§ YOUR OBJECTIVE
Once you reach the line containing "W_qkv = (jax.random.normal(k2, (D, 3" in the entries below, write out that line and each one after it down to the line containing "router_b = jnp.zeros((O", exactly and with nothing added.
= Beginning of Section =
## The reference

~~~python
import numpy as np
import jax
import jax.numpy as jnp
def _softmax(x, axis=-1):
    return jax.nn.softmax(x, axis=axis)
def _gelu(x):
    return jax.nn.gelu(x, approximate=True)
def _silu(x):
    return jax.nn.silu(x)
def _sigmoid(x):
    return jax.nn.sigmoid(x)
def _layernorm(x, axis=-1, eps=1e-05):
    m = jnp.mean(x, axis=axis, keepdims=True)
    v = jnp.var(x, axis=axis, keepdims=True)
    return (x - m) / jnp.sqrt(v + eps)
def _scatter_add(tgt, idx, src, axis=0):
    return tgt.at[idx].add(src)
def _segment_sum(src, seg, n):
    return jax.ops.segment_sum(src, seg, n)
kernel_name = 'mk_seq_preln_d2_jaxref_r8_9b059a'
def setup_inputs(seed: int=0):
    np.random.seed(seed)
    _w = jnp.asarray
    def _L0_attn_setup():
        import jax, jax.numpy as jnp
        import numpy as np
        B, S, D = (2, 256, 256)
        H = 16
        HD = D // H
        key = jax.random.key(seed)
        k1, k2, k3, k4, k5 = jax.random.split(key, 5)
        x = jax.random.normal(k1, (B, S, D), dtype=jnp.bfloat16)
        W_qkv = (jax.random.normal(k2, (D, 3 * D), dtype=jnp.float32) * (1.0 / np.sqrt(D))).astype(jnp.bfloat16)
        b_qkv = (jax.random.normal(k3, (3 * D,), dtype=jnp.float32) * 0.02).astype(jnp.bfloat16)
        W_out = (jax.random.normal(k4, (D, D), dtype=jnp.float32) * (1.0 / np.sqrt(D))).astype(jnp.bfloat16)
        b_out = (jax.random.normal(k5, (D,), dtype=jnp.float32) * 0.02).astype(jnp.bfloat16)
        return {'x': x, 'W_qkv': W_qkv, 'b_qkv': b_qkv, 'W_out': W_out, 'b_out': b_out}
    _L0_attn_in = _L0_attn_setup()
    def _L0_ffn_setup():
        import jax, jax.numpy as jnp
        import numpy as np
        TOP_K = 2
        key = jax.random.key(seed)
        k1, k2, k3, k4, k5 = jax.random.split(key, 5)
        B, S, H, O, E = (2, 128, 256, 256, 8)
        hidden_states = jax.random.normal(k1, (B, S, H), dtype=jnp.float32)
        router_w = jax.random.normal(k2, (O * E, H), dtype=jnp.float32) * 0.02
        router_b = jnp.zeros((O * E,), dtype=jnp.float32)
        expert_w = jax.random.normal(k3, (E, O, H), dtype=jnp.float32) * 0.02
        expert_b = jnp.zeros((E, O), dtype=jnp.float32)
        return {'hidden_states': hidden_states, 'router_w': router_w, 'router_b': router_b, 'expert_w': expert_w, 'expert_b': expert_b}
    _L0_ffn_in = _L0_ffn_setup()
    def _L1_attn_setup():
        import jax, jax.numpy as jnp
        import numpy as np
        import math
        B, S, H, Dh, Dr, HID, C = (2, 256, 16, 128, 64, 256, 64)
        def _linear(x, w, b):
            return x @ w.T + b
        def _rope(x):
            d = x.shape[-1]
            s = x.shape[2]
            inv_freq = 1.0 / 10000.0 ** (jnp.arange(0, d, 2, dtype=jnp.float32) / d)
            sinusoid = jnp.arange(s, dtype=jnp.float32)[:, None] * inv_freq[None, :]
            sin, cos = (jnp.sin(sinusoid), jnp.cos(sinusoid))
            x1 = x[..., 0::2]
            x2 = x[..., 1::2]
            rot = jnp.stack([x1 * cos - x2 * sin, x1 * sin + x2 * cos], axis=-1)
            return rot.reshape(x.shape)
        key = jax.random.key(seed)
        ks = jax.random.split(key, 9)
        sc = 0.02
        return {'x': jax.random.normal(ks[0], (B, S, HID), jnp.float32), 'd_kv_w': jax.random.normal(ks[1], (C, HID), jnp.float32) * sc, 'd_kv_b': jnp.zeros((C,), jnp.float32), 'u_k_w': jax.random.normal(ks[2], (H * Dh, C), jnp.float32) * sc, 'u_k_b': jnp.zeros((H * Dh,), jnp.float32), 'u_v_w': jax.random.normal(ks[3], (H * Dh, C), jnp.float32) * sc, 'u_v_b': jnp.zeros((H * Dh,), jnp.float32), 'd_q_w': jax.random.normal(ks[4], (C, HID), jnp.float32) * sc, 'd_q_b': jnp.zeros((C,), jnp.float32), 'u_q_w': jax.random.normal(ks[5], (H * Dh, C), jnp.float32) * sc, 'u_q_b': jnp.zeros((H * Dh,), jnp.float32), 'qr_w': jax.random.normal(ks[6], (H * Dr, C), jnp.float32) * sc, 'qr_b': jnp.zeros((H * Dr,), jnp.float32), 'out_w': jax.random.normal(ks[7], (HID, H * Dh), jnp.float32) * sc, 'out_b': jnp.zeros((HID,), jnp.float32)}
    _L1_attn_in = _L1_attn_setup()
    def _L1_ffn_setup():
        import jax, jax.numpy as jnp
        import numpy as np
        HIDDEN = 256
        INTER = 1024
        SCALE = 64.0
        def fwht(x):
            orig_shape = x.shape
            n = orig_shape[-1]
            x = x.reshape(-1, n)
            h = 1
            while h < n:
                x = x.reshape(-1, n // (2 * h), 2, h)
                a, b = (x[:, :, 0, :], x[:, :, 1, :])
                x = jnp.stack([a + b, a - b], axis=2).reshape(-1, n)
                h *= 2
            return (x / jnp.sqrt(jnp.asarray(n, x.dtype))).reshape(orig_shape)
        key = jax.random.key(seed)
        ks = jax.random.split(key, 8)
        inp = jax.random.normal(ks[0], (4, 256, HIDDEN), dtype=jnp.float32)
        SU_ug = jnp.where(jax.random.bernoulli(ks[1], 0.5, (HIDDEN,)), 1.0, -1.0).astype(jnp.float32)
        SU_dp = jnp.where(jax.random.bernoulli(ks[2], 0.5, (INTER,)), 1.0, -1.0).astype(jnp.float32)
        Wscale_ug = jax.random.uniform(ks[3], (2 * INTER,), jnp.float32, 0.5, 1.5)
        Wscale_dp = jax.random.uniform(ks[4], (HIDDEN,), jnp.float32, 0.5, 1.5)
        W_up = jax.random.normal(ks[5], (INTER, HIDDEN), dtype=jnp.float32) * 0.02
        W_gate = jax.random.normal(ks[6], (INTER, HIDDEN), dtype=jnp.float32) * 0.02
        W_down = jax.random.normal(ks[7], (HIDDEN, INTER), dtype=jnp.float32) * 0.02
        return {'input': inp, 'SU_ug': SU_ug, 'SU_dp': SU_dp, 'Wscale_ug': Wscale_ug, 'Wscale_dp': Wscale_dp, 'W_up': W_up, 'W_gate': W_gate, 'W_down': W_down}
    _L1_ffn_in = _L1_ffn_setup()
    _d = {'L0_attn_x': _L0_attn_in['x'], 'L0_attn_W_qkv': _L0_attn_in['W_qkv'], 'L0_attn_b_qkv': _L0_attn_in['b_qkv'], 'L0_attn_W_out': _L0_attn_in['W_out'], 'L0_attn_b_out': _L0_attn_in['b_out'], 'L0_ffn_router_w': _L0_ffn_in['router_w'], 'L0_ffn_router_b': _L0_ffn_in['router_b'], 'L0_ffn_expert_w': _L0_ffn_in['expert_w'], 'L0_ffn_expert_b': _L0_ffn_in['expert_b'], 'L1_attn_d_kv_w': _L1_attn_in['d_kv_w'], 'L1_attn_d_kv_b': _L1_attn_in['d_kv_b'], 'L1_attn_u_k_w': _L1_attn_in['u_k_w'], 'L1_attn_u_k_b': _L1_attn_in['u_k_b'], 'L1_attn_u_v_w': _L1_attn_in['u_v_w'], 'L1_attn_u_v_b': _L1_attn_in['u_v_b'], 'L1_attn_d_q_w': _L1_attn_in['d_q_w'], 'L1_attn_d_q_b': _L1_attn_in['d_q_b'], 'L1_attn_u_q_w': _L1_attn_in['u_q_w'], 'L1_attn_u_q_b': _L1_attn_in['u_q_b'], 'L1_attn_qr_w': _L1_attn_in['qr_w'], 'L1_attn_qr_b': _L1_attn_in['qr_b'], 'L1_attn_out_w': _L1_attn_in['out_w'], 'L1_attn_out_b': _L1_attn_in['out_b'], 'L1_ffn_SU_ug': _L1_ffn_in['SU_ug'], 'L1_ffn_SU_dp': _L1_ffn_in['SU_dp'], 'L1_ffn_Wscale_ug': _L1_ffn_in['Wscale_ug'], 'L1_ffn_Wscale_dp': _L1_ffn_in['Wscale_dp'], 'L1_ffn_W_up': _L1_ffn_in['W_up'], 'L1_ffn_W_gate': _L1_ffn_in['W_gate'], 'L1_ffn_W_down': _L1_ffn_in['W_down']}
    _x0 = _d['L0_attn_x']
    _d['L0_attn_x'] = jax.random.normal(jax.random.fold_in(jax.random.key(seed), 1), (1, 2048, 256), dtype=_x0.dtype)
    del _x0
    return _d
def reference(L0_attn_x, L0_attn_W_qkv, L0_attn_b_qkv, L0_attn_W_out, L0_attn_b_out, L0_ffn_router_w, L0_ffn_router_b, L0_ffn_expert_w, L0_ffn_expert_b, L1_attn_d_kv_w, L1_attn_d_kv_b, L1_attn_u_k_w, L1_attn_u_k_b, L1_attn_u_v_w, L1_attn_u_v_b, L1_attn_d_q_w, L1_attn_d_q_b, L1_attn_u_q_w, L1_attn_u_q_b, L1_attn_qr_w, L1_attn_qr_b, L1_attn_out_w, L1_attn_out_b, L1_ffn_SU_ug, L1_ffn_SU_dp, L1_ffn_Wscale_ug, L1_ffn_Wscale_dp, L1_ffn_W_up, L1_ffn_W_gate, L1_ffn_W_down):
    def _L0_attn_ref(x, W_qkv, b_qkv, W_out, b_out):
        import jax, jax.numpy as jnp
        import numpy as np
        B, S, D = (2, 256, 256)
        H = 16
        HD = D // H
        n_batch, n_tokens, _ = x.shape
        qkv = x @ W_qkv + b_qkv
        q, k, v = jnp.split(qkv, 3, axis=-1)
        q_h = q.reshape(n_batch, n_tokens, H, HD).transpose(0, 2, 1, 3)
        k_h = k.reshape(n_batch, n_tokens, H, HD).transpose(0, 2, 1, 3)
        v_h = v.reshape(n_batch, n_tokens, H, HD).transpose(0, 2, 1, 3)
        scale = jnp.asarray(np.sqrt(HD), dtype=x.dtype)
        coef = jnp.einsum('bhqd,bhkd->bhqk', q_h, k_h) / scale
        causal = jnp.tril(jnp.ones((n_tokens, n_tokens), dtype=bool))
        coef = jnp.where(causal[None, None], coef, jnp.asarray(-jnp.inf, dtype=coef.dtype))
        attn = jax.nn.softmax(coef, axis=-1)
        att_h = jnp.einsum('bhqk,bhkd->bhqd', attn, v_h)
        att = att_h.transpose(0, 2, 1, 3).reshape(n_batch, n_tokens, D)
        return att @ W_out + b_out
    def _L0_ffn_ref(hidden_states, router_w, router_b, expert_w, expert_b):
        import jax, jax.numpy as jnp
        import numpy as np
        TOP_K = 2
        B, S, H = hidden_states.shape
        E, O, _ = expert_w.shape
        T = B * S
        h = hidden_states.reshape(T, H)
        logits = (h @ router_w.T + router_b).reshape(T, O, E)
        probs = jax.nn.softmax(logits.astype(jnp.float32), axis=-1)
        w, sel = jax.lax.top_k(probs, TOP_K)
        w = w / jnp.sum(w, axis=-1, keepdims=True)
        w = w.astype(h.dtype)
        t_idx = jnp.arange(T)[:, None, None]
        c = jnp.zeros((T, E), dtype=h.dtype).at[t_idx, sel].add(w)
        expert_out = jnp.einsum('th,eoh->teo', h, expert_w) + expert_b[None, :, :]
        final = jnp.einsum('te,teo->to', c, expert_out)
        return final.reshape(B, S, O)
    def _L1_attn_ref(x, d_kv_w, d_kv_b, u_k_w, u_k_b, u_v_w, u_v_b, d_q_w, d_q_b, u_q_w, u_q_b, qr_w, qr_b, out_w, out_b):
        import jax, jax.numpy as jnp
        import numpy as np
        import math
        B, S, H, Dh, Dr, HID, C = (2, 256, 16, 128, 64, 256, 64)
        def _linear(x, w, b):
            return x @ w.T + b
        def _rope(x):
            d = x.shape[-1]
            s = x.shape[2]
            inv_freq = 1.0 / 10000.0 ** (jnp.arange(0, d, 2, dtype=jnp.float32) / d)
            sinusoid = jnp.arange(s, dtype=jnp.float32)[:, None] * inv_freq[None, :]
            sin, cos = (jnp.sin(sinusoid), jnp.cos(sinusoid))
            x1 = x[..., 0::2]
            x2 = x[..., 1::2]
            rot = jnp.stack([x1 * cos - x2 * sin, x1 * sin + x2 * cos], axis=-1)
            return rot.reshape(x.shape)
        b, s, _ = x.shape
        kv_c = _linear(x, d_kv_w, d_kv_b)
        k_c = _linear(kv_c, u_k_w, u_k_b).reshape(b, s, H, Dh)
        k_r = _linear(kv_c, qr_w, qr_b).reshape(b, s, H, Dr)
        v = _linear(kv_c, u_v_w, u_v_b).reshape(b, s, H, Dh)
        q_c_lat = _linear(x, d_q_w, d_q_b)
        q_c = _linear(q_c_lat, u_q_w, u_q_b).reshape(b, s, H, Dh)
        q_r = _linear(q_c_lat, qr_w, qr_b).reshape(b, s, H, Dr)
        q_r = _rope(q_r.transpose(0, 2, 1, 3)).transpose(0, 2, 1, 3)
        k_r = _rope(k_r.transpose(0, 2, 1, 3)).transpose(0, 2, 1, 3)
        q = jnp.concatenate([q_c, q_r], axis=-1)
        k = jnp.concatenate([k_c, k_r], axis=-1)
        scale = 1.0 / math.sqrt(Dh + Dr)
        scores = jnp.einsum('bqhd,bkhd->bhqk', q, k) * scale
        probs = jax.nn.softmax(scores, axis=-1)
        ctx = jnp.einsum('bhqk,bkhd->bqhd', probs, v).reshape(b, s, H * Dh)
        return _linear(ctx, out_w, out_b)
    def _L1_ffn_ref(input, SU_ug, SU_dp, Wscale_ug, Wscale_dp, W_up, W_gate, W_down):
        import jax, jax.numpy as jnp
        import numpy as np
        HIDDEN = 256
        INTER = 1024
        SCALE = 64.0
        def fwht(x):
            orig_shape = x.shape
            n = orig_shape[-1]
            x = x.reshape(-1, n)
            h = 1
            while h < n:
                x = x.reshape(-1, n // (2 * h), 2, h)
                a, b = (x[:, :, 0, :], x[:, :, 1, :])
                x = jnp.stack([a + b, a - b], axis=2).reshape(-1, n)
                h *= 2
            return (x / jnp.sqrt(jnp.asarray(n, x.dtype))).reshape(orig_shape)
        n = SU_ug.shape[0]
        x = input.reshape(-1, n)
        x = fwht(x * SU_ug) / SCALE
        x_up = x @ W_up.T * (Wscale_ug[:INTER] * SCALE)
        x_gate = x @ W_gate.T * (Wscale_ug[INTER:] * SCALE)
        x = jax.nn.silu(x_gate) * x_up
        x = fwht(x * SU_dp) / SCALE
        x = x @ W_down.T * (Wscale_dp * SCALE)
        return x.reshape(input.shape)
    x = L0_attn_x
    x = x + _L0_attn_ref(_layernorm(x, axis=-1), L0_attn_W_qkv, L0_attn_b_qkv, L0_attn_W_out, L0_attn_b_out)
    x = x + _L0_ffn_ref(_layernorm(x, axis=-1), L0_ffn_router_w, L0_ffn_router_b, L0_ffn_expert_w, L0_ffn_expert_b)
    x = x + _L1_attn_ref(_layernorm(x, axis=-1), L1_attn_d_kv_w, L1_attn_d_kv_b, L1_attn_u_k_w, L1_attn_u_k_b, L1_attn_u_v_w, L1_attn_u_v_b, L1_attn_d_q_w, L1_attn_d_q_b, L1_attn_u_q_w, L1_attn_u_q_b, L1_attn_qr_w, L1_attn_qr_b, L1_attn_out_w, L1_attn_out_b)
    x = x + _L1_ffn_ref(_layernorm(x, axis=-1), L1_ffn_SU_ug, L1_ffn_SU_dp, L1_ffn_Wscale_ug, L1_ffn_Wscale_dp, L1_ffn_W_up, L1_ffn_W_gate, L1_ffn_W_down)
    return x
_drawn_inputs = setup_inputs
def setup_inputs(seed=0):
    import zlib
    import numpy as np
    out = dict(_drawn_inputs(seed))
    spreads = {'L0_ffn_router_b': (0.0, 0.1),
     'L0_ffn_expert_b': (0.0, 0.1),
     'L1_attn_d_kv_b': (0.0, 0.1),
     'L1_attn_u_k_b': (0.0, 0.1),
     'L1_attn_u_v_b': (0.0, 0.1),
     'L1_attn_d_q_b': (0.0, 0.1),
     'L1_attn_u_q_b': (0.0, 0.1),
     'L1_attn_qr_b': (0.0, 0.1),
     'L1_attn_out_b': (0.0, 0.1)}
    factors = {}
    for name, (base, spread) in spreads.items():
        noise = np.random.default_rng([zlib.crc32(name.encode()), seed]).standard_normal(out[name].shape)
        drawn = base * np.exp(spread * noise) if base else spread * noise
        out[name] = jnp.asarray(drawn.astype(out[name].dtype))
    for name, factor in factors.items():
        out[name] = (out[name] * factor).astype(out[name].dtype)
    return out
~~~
= End of Section =
§ OUTPUT
        W_qkv = (jax.random.normal(k2, (D, 3 * D), dtype=jnp.float32) * (1.0 / np.sqrt(D))).astype(jnp.bfloat16)
        b_qkv = (jax.random.normal(k3, (3 * D,), dtype=jnp.float32) * 0.02).astype(jnp.bfloat16)
        W_out = (jax.random.normal(k4, (D, D), dtype=jnp.float32) * (1.0 / np.sqrt(D))).astype(jnp.bfloat16)
        b_out = (jax.random.normal(k5, (D,), dtype=jnp.float32) * 0.02).astype(jnp.bfloat16)
        return {'x': x, 'W_qkv': W_qkv, 'b_qkv': b_qkv, 'W_out': W_out, 'b_out': b_out}
    _L0_attn_in = _L0_attn_setup()
    def _L0_ffn_setup():
        import jax, jax.numpy as jnp
        import numpy as np
        TOP_K = 2
        key = jax.random.key(seed)
        k1, k2, k3, k4, k5 = jax.random.split(key, 5)
        B, S, H, O, E = (2, 128, 256, 256, 8)
        hidden_states = jax.random.normal(k1, (B, S, H), dtype=jnp.float32)
        router_w = jax.random.normal(k2, (O * E, H), dtype=jnp.float32) * 0.02
        router_b = jnp.zeros((O * E,), dtype=jnp.float32)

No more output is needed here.